I hang up the phone and I start crying historically.
My mom pulls into the driveway and grabs my phone. "Go to your room!"
I storm into my room, bawling my eyes out. I grab the hoodie I had stole from Aidan, and jump onto my bed, and grab the bear I had gotten him. It smelled just like him, so I started to cry even more.
I could hear my phone blowing up, and I couldn't answer. Time will go fast if I sleep.. I tried to sleep but the fact Aidan isn't mine haunts me. I get super tired from crying and fall asleep.

I wake up unsure what time it is. I barley stand myself up, and walk into the kitchen to make myself cereal. I look to see the time is 5 a.m. I had fallen asleep probably around 9 p.m, 13 hours of sleep. Walking back into my room, every step I take, more memories come back. Toronto, Amber, Levi, Aidan.. I shut my door, and eat my cereal, exhausted. Each bite I take, reminds me of eating at restaurants. My dream world, faded. I felt like I was the emotion sad. I started crying, and set down my bowl after finishing. Crawling under the blankets to go back to bed.

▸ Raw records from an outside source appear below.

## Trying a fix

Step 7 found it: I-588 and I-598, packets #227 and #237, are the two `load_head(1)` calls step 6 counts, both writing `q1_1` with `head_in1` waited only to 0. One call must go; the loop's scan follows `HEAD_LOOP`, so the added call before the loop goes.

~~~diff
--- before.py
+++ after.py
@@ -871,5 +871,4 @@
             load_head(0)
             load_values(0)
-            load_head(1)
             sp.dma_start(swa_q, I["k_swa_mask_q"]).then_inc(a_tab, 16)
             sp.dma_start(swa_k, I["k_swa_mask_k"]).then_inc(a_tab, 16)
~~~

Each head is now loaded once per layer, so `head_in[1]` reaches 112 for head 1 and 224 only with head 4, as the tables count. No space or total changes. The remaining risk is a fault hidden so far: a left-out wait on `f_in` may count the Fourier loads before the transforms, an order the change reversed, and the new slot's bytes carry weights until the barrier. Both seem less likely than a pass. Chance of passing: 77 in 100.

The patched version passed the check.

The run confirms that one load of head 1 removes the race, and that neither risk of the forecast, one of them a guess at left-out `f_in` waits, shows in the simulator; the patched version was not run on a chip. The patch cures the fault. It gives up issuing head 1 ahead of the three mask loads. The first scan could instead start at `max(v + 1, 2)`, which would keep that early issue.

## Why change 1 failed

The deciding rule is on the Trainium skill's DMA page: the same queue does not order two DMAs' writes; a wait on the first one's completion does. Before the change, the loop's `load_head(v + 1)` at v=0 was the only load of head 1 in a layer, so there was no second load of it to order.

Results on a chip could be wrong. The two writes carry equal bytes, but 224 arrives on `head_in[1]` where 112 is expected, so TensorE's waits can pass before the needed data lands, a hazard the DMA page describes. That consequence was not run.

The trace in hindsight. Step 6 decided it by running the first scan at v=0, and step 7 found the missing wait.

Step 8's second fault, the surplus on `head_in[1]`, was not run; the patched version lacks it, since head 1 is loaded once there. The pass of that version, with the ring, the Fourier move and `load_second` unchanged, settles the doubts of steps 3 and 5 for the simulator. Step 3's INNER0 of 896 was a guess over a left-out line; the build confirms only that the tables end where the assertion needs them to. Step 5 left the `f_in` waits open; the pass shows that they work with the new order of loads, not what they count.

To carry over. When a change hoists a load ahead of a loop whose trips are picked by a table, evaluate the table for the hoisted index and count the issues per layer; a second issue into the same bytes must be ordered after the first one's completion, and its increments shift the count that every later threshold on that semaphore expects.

I wake up and my moms yelling at me to get dressed. I keep Aidans hoodie on and I put on sweatpants. Walking out of the house, into school, through classrooms, I felt eyes on me everywhere, whether it was jealousy, hatred, or disappointment, I felt it. My eyes were red, brighter then red, my mom let me do nothing, how couldn't she expect for me to see a boy ever? I've only had one boyfriend before Aidan, his name was Noah, and he was pretty cute. I realized how horrible he was, and he was abusive, so I broke up with him. That's why I'm not allowed to date.

7 hours felt like 7 days, because I couldn't stop thinking about Aidan, and apparently neither could anybody else because that's all everyone was talking about. I feel somebody push me. I hear people yelling at me. At this point everyone knew I broke up with him. I don't know how, I know he would never tell anybody about that right away, except Amber and Levi. Maybe someone heard our conversation. I walked out of the school and into my moms car, but the backseat. I didn't want her eyes on me. The school becomes smaller as we get farther away. I don't necessarily hate my mother, but that doesn't mean I don't hate what she made me do. She took the only thing I loved more then Lauren, and now she's gone too. My mom had no clue on how horrible my life was at that moment. I only had Amber and I couldn't even talk to her. Levi would stick up for Aidan.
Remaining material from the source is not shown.